R’s capacity for data storage and computation is very large compared to what was available 10 years ago. The following code generate 5 million numbers from \(\mathrm{Bin}(1 \times 10^6, 0.5)\) distribution and store them in a vector called big.bin.draws.

big.bin.draws <- rbinom(n = 5e6, size = 1e6, prob = 0.5)
  1. Create a new vector, called big.bin.draws.standardized, which is given by taking big.bin.draws, subtracting off its mean, and then dividing by its standard deviation. Calculate the mean and standard deviation of big.bin.draws.standardized. (These should be 0 and 1, respectively, or very close to it; if not, you’ve made a mistake somewhere).
big.bin.draws.standardized <- ((big.bin.draws)-mean(big.bin.draws)/sd(big.bin.draws))
mean(big.bin.draws) # mean
## [1] 499999.7
sd(big.bin.draws) # sd
## [1] 500.1553
  1. Convert big.bin.draws into a list using as.list() and save the result as big.bin.draws.list. Check that you indeed have a list by calling class() on the result. Check also that your list has the right length, and that its 1159th element is equal to that of big.bin.draws.
big.bin.draws.list <- as.list(big.bin.draws)
class(big.bin.draws)
## [1] "integer"
length(big.bin.draws)
## [1] 5000000
big.bin.draws.list[1159]
## [[1]]
## [1] 499202
as.list(big.bin.draws[1159])
## [[1]]
## [1] 499202
  1. Run the code below, to standardize the binomial draws in the list big.bin.draws.list. Note that lapply() applies the function supplied in the second argument to every element of the list supplied in the first argument, and then returns a list of the function outputs. (We’ll learn much more about the apply() family of functions later in the course.) Did this lapply() command take longer to evaluate than the code you wrote in part a? (It should have; otherwise your previous code could have been improved, so go back and improve it.) Why do you think this is the case?
big.bin.draws.mean = mean(big.bin.draws)
big.bin.draws.sd = sd(big.bin.draws)
standardize = function(x) {
  return((x - big.bin.draws.mean) / big.bin.draws.sd)
}
big.bin.draws.list.standardized.slow = lapply(big.bin.draws.list, standardize)

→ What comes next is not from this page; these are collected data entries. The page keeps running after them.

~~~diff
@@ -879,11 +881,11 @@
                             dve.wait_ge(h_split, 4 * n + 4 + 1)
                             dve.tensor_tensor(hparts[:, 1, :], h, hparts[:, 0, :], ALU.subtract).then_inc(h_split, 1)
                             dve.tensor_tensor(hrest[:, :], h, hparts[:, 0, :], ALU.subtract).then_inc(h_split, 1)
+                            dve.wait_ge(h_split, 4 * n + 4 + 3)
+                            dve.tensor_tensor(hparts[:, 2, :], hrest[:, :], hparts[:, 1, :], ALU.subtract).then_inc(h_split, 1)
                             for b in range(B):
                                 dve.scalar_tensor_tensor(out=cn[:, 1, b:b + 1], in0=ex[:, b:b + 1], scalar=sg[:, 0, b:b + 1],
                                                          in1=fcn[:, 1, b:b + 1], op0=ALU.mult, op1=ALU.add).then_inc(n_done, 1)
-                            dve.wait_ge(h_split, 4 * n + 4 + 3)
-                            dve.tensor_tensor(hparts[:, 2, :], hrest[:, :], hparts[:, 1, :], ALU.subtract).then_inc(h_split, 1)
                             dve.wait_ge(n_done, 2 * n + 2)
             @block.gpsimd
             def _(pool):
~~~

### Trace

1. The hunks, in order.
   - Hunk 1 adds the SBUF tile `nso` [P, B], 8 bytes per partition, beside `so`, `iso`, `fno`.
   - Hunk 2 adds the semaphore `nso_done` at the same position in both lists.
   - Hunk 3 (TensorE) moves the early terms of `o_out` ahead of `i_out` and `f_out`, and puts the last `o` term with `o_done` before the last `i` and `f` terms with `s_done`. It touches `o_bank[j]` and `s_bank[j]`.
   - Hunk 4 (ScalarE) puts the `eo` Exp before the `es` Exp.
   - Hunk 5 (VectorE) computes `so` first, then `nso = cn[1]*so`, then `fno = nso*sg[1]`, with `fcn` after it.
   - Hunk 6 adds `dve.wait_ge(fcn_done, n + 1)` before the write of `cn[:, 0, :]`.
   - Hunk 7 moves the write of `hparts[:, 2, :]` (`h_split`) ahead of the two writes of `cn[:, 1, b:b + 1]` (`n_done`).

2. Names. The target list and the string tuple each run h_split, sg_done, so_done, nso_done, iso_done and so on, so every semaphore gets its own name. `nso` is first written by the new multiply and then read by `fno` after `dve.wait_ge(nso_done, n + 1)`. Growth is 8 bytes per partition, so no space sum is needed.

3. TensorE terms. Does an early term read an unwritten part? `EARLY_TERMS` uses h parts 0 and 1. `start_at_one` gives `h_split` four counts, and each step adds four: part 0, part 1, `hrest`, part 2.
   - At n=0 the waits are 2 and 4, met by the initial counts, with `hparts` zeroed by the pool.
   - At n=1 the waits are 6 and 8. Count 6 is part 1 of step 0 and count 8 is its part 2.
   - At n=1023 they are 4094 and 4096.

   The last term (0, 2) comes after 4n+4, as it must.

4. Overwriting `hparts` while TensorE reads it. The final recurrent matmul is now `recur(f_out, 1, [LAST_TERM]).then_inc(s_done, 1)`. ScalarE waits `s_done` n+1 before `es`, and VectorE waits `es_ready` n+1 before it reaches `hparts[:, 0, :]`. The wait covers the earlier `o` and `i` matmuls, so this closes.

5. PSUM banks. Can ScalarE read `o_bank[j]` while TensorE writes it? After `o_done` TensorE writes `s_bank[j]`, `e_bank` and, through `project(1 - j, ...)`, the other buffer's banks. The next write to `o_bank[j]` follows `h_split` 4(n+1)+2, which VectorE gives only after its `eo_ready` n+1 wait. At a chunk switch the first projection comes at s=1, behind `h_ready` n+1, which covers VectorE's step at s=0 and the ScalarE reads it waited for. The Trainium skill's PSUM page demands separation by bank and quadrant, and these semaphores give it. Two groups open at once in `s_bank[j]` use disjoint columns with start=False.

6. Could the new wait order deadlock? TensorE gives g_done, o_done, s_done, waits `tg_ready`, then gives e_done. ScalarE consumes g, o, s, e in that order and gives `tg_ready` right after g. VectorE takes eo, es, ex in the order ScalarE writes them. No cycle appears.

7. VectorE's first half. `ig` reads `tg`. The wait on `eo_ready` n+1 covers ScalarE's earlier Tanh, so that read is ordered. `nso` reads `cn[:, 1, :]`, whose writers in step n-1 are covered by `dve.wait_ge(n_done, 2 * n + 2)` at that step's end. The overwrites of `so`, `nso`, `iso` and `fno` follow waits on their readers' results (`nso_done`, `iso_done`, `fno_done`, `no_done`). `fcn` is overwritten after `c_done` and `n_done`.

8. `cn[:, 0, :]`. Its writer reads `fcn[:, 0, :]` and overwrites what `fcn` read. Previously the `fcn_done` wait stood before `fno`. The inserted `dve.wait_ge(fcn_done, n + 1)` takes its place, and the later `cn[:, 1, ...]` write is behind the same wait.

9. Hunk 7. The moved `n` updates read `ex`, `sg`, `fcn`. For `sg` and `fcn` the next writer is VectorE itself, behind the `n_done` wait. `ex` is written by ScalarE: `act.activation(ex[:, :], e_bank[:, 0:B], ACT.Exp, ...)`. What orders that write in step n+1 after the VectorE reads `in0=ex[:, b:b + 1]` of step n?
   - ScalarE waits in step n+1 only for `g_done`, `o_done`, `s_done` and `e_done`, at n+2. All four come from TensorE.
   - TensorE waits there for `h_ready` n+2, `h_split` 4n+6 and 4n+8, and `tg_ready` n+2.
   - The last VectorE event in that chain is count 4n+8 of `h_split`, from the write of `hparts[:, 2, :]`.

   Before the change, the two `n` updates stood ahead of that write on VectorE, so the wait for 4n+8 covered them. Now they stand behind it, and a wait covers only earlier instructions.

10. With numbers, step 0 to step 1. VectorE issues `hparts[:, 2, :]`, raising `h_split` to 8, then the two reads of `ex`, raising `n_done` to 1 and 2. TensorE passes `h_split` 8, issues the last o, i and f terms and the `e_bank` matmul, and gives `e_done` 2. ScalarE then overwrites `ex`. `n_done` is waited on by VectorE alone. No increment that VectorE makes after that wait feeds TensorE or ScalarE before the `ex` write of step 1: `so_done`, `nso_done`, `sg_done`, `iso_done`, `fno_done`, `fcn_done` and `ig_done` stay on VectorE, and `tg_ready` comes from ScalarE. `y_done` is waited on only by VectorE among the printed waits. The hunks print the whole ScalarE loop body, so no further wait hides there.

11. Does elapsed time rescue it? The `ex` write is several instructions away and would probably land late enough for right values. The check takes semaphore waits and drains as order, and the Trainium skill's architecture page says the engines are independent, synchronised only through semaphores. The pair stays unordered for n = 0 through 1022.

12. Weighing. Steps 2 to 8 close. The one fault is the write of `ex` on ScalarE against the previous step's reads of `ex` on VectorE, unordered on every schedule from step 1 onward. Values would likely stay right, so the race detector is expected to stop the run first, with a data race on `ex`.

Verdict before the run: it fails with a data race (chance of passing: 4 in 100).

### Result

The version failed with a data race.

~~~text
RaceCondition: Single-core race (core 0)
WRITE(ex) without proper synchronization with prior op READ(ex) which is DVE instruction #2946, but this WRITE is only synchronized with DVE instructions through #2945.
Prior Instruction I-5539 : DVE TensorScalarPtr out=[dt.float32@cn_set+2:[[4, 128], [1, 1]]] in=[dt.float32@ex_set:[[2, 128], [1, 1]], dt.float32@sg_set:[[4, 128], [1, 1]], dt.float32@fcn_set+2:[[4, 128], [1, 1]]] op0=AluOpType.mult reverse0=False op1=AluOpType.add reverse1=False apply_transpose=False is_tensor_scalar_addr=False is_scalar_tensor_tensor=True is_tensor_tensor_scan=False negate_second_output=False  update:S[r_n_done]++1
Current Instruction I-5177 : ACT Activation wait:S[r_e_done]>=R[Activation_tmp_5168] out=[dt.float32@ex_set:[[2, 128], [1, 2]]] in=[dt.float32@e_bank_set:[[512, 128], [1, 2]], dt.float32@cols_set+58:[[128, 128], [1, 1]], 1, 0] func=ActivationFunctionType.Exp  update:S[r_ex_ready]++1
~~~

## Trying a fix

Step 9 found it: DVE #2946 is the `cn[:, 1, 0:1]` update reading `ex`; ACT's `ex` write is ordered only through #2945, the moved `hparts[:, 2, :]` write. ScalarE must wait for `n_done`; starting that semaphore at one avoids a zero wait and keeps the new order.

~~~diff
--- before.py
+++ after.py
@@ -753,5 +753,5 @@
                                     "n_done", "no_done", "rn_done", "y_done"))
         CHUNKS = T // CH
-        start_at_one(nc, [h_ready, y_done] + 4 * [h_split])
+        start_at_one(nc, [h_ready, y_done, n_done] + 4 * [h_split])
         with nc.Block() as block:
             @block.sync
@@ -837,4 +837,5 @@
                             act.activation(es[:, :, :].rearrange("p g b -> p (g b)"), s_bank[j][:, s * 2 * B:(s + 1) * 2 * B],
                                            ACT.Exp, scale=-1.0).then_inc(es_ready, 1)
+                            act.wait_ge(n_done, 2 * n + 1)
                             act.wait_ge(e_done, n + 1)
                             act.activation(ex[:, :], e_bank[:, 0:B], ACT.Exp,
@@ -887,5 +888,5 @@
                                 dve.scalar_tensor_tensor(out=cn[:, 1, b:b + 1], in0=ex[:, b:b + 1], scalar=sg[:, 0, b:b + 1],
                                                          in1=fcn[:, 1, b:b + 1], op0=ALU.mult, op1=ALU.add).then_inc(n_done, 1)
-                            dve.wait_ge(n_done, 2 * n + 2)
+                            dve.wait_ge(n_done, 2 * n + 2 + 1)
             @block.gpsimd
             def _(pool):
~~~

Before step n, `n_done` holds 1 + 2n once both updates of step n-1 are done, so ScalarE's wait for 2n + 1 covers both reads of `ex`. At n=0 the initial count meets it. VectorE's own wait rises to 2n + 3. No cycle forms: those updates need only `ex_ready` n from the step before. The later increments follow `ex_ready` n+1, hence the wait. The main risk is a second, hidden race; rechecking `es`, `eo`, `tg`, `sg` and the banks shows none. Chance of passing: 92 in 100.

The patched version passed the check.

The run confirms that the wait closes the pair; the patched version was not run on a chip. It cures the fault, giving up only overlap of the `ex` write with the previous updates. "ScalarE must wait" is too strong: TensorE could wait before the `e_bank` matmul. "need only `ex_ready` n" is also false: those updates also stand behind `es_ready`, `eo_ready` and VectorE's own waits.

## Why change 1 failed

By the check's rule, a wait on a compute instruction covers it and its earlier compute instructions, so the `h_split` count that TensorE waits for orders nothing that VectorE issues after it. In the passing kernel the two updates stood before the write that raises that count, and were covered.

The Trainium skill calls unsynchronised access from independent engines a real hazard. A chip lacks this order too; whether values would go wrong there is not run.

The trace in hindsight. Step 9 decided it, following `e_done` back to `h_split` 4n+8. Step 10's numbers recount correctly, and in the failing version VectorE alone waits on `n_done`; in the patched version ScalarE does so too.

The lapply() command did take longer to evaluate. I think this is the case because this command applies a function to elements of a list or vector and that routine likely explains the longer evaluation time.

  1. Find the number of bytes used to store big.bin.draws and big.bin.draws.list. How many megabytes (MB) is this, for each object? Which object requires more memory, and why do you think this is the case? Discuss any additional observations compared to part f of the previous question.
object.size(big.bin.draws)
## 20000048 bytes
object.size(big.bin.draws.list)
## 320000048 bytes

big.bin.draws has 20.000048 MB and big.bin.draws.list has 320.000048 MB. The list object requires more memory because it is not an integer like big.bin.draws is. The list has to allocate memory to each particular element that it entails, before and after each element.